Na verdade, se a Manuel Tavares ainda sobrasse um pingo de vergonha  naquela “fuça quase sempre fechada, teria pedido ao Presidente da República, seu amigo, a sua exclusão da comitiva que foi ao Bié. É assim que procederia um homem sensato.
Mas, pelos vistos, com o Sr. Manuel Tavares tudo funciona ao inverso. Continua a expor-se publicamente mesmo quando o “seu” projecto de construção da cidade dos ministérios foi abalroado pela opinião pública, pelo menos por enquanto. O próprio PR, de quem é amigo muito chegado, repete-se, não quis “queimar-se” junto dos eleitores, e por isso não moveu uma palha para defender, pelo menos por enquanto, a sonhada galinha dos ovos de ouro de Manuel Tavares. Com o recuo estratégico do PR, o ministro da Construção e Obras Públicas foi largado no alto mar. Ele e o seu megalômano é desnecessário, pelo menos por enquanto, projecto de construção da cidade dos ministérios.
Frustrado, tentou sacudir água do capote, culpando jornalistas pelo seu fracasso.
Mas tal como o azeite, que emerge sempre da água, o país acaba de ter uma prova de que é preferível ter jornalistas supostamente “bêbados e incompetentes” a ter ministros mentirosos. Seguramente, não foi nenhum jornalista bêbado é incompetente que envolveu o Presidente da República na constrangedora patranha segundo a qual o troço que liga Malange a Saurimo, na estrada 230, já estava um “brilho”. Foi o sr.
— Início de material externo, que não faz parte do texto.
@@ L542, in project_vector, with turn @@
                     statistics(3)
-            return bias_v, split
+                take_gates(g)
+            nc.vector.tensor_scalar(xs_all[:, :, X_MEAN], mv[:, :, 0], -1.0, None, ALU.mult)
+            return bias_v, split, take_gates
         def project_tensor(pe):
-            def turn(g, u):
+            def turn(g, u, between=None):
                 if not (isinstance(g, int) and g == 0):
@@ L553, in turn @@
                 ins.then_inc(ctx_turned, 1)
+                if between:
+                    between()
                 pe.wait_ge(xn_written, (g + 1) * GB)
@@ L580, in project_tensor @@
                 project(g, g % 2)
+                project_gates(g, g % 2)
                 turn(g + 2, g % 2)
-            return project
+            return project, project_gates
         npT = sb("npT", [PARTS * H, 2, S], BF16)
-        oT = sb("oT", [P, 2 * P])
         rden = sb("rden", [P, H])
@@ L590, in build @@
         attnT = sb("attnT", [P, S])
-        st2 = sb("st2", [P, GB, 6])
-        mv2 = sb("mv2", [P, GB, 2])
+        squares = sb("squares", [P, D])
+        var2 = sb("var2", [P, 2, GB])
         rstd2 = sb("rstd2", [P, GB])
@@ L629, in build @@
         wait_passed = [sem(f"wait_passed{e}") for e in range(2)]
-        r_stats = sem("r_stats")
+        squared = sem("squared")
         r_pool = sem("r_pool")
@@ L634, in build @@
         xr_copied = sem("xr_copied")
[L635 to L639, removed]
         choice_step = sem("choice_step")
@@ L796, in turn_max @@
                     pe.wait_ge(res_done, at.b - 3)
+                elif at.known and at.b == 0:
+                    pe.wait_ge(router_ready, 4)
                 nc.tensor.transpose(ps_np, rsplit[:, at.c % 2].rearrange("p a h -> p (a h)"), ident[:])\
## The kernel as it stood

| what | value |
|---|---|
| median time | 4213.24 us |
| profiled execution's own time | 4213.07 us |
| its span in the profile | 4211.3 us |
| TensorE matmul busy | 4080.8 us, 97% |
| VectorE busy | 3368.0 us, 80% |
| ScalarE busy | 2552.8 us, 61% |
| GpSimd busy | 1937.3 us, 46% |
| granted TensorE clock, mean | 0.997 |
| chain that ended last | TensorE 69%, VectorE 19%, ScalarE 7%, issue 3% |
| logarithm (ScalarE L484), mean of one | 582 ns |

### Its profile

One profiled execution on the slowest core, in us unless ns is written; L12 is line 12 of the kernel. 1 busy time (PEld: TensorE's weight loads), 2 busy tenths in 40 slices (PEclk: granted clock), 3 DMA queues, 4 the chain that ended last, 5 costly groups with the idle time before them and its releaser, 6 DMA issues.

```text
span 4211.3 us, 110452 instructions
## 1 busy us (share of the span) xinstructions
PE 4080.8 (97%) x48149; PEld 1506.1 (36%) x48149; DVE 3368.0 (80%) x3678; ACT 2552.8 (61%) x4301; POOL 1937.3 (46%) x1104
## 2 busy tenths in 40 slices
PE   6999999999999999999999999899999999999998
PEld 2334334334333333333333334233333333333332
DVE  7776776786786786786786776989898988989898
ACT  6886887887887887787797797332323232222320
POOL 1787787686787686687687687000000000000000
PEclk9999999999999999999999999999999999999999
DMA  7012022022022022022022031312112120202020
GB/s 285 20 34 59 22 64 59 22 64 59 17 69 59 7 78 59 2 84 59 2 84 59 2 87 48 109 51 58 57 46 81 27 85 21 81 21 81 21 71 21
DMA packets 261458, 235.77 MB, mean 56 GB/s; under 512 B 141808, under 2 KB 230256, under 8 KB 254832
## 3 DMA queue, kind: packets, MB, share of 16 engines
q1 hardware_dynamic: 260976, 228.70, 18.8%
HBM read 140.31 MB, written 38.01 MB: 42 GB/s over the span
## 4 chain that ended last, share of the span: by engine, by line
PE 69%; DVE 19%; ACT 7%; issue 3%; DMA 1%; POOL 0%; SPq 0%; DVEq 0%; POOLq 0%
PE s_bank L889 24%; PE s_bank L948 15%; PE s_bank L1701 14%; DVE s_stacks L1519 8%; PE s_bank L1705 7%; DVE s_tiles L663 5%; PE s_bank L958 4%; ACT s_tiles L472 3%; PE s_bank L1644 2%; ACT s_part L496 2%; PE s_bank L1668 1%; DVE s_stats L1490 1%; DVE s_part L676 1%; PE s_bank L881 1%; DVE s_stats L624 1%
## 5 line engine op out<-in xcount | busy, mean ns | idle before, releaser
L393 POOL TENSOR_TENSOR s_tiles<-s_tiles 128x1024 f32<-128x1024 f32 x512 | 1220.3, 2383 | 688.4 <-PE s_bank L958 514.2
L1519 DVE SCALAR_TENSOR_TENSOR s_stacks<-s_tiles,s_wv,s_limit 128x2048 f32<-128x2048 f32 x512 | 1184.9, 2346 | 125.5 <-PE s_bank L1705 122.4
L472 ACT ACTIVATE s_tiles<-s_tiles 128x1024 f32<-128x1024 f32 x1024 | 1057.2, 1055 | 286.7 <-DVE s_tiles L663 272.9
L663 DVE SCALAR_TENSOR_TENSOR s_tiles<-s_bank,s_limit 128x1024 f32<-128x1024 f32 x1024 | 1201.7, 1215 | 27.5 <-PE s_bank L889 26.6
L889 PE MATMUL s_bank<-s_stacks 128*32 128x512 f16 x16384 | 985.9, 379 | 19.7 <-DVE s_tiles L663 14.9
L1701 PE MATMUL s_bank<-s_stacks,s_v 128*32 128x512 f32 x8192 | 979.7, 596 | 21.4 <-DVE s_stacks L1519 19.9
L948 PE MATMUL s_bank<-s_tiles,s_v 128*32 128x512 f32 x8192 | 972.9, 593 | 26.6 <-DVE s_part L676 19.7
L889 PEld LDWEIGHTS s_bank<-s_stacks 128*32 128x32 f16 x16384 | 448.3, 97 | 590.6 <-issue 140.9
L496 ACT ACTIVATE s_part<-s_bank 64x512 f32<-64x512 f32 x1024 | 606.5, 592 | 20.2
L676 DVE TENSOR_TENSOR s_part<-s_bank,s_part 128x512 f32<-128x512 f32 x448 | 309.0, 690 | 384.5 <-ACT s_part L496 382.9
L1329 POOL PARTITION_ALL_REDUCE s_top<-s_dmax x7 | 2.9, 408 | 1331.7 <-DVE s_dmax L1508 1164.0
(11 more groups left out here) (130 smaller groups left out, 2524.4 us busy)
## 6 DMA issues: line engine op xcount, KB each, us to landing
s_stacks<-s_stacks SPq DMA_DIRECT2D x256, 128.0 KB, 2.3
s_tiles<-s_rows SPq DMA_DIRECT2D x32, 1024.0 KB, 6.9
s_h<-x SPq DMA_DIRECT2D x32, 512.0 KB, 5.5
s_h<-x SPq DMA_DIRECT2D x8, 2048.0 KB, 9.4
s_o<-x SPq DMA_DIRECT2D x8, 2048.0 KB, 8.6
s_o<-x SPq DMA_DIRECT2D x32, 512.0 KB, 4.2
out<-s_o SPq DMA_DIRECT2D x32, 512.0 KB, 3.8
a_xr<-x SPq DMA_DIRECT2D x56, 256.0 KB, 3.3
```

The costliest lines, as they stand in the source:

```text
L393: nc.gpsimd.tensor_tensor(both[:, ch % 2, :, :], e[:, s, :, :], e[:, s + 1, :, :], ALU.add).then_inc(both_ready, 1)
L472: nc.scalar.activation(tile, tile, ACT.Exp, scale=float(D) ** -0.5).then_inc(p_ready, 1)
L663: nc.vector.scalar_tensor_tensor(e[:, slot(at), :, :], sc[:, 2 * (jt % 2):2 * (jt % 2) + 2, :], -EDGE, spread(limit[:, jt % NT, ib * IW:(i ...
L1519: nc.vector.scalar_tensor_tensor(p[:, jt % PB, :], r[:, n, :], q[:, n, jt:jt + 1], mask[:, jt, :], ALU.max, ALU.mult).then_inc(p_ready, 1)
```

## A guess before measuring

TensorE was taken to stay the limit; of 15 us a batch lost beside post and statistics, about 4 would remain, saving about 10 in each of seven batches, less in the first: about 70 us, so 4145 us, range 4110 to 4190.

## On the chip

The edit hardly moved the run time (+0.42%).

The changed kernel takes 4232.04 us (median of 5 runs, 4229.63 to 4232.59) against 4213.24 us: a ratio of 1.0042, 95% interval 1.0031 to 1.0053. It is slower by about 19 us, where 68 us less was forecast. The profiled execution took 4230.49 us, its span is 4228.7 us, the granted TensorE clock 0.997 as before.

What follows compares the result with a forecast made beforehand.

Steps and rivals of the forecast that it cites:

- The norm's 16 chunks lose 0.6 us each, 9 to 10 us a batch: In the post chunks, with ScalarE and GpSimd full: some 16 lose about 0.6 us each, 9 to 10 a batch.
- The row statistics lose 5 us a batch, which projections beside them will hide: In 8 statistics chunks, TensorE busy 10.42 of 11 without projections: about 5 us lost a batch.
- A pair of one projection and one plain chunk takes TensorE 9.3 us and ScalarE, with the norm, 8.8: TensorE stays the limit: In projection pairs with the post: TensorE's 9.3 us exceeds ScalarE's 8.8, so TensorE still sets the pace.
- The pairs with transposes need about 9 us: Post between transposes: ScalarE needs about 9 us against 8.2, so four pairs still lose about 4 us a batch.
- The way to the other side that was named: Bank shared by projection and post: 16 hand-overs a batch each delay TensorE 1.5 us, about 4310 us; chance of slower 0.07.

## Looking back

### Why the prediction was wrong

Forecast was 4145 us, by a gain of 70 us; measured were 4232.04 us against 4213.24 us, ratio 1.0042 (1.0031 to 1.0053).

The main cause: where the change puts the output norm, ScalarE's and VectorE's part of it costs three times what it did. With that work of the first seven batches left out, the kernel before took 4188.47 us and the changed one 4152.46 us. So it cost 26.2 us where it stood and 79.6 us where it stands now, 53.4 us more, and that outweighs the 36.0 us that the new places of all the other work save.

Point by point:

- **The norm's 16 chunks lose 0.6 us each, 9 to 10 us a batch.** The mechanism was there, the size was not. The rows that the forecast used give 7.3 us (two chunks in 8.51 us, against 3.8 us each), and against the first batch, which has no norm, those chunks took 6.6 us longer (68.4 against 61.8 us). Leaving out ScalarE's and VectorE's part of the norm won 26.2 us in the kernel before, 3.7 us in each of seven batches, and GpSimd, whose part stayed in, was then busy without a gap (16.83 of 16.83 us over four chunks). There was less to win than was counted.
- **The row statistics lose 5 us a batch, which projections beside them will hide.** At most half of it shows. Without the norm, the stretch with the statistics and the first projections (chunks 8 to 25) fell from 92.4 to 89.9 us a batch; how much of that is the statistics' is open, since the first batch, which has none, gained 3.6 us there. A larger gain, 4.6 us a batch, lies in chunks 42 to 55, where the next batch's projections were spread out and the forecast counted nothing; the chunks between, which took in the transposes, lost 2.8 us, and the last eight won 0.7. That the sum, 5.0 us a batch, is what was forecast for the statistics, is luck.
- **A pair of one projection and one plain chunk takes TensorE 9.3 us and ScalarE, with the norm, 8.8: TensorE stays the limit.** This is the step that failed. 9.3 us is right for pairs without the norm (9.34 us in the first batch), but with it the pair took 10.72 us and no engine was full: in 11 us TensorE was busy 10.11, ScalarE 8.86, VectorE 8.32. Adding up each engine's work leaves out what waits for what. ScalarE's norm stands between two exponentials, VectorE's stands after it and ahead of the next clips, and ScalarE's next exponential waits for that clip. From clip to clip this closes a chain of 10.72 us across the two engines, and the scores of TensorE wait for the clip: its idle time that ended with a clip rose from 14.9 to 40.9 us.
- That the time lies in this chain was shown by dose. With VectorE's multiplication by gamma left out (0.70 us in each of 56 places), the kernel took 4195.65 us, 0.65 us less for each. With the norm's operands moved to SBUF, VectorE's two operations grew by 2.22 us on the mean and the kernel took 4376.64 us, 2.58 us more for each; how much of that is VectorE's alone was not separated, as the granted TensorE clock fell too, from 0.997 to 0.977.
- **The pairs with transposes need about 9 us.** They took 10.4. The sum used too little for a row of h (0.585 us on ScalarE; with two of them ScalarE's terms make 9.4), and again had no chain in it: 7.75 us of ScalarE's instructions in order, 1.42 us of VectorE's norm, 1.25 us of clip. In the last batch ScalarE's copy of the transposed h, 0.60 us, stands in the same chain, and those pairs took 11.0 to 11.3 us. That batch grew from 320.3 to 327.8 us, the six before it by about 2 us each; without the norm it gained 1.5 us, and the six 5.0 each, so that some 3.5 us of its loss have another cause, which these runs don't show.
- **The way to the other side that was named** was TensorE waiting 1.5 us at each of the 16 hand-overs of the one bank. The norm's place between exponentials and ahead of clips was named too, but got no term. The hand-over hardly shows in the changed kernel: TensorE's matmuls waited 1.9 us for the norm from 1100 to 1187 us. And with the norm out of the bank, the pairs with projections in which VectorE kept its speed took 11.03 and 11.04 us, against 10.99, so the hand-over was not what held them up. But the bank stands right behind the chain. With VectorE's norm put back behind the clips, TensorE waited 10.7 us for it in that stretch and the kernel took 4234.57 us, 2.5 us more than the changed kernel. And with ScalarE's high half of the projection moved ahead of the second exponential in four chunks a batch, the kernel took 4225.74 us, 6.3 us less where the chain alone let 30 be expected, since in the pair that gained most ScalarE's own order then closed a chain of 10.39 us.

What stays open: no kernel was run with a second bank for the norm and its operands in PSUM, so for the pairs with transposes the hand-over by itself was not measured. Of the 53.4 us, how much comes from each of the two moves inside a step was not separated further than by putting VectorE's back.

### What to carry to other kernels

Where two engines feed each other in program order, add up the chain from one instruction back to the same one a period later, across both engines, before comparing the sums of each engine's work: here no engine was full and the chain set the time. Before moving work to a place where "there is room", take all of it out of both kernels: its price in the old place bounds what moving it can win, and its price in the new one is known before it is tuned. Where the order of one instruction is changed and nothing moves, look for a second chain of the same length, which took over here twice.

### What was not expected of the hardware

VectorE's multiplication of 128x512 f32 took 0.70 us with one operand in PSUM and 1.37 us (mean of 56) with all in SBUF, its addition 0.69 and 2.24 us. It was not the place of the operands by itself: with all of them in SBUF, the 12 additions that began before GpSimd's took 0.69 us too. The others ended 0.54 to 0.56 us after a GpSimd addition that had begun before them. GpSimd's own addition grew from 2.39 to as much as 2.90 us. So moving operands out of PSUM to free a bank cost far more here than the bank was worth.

Manuel Tavares que criou uma situação muito constrangedora ao PR. Sim, o Sr. Tavares decerto que não sabe, mas a mentira constrange.
E é justamente por ter empurrado o PR para uma situação muito embaraçosa que o ministro da Construção e Obras Públicas deveria ter solicitado a sua exclusão da comitiva que foi ao Bié. O que qualquer homem sensato faria  era deixar-se ficar em casa e aguardar  a devida e obrigatória punição por haver enganado o Presidente da República e, consequentemente, o país.


O trecho Malange-Saurimo que o PR disse estar completamente reparado. Culpa do Sr. “Cidade dos Ministérios”

Mas Manuel Tavares só teve tal comportamento porque o compromisso do PR de combate à impunidade anda aos ziguezagues. Tem sido titubeante. Temos o caso do ministro Carvalho da Rocha, que também envolveu o país naquilo que os brasileiros chamam saia justa, ou seja, constrangimento, por causa daquela farsa do concurso para a atribuição da licença ao quarto operador da telefonia celular. O que lhe aconteceu? Nyet! O “rapaz” está aí, rijinho da silva.
O PR partiu hoje, terça-feira, para uma visita de trabalho à Rússia, mas deixou uma mensagem perturbadora: é que hoje justamente hoje completou-se uma semana desde que transmitiu ao país informações inverídicas. João Lourenço partiu sem ter punido os coadjutores que o enganaram intencionalmente. Será que ele tem alguma dificuldade de identificar os “artistas”? que lhe mentiram?
Se tem, a populaça está aqui para ajudar: Manuel Tavares ( para o caso da patranha da estrada 230) e o seu “protegido” Carvalho  da Rocha, “Mr. Satélite” ( para o caso da Mediateca do “Vié”).
Faça o seu papel. Sr. Presidente. Não conte com a indulgência infinita dos angolanos.
A sua posição não permite misturar amizades com interesses do Estado.
Sr. Presidente puna exemplarmente os dois mentirosos e transmita aos outros seus auxiliares a mensagem de que basta, mas basta mesmo, de tratarem os cidadãos angolanos com escárnio. Se o PR nada fizer, “forçará” os angolanos a chamarem à colação a máxima segundo a qual “diz-me com quem andas e dir-te-ei quem és”.
É isso que o Sr. quer mesmo?
Quanto aos dois ministros o conselho é que não esperem ser demitidos. Ponham-se já ao fresco, com o que dariam aos vossos familiares e amigos pelo menos um motivo de orgulho.